With the Beijing authorities' firm intention to have their astronauts set foot on the moon in the near future, the plans drawn up by the Chinese National Space Administration (CNSA) have opened the door to the presence of third country space agencies in the project.
The initiative has been named the International Lunar Research Station (ILRS) and has already been submitted to the United Nations Committee on the Peaceful Uses of Outer Space.

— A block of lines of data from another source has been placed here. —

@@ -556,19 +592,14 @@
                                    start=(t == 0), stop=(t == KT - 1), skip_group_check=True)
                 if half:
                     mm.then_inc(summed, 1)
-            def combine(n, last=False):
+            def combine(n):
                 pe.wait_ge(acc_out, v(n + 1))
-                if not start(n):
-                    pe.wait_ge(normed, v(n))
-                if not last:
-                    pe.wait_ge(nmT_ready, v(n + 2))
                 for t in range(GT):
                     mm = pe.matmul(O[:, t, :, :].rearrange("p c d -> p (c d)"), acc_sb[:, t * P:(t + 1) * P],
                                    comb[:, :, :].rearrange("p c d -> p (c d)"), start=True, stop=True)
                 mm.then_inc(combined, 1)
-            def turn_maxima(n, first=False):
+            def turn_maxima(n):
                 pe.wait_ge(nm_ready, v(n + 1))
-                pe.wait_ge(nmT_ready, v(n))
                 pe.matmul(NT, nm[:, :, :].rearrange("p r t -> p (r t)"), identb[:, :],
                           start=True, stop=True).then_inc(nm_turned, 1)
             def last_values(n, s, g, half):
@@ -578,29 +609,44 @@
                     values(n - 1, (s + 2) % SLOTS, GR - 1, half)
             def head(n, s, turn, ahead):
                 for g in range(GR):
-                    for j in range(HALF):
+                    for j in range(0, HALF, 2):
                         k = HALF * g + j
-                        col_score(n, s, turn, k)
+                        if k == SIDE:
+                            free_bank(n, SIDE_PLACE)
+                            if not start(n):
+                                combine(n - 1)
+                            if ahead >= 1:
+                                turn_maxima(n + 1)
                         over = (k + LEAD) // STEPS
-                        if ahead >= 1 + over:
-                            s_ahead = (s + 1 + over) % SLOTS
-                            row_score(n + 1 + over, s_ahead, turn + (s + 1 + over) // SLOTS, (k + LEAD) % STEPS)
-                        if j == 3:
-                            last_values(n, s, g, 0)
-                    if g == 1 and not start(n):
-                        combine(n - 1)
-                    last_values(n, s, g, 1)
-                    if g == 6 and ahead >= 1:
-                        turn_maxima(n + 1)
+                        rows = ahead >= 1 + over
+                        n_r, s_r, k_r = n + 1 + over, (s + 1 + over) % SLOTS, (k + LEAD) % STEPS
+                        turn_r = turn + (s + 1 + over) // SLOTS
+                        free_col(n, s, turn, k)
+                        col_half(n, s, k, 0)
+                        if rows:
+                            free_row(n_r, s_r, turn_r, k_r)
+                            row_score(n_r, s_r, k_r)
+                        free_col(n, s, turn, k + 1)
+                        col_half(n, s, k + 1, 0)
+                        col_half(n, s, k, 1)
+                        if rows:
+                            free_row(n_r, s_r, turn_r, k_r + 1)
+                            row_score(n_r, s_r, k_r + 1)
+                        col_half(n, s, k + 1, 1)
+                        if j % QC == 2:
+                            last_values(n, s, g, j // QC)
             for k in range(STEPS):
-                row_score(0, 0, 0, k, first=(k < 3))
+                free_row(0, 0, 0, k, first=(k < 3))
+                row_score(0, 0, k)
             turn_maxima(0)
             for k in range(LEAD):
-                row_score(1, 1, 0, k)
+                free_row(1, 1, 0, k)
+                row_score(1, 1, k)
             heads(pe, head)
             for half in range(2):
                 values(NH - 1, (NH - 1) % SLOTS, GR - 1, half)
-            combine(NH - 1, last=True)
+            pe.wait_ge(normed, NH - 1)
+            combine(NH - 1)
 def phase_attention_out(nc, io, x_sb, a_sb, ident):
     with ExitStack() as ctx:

The first studies presented by the CNSA suggest that the ILRS will be built near the lunar south pole, where there is more chance of extracting natural resources that can be converted into water and oxygen, which are essential for the survival of astronauts.
The initial missions will begin in a few years' time and will continue throughout the decade with a first series of robotic missions under the Chang'e programme, named after the Chinese moon goddess. If necessary, the missions will continue until the early 2030s.
The goal is to have a solid temporary base by mid-2030 where several teams of astronauts can live and work for short periods of time and from which they can deploy land and air vehicles. Current CNSA plans envisage a prolonged human presence for the period 2036-2045.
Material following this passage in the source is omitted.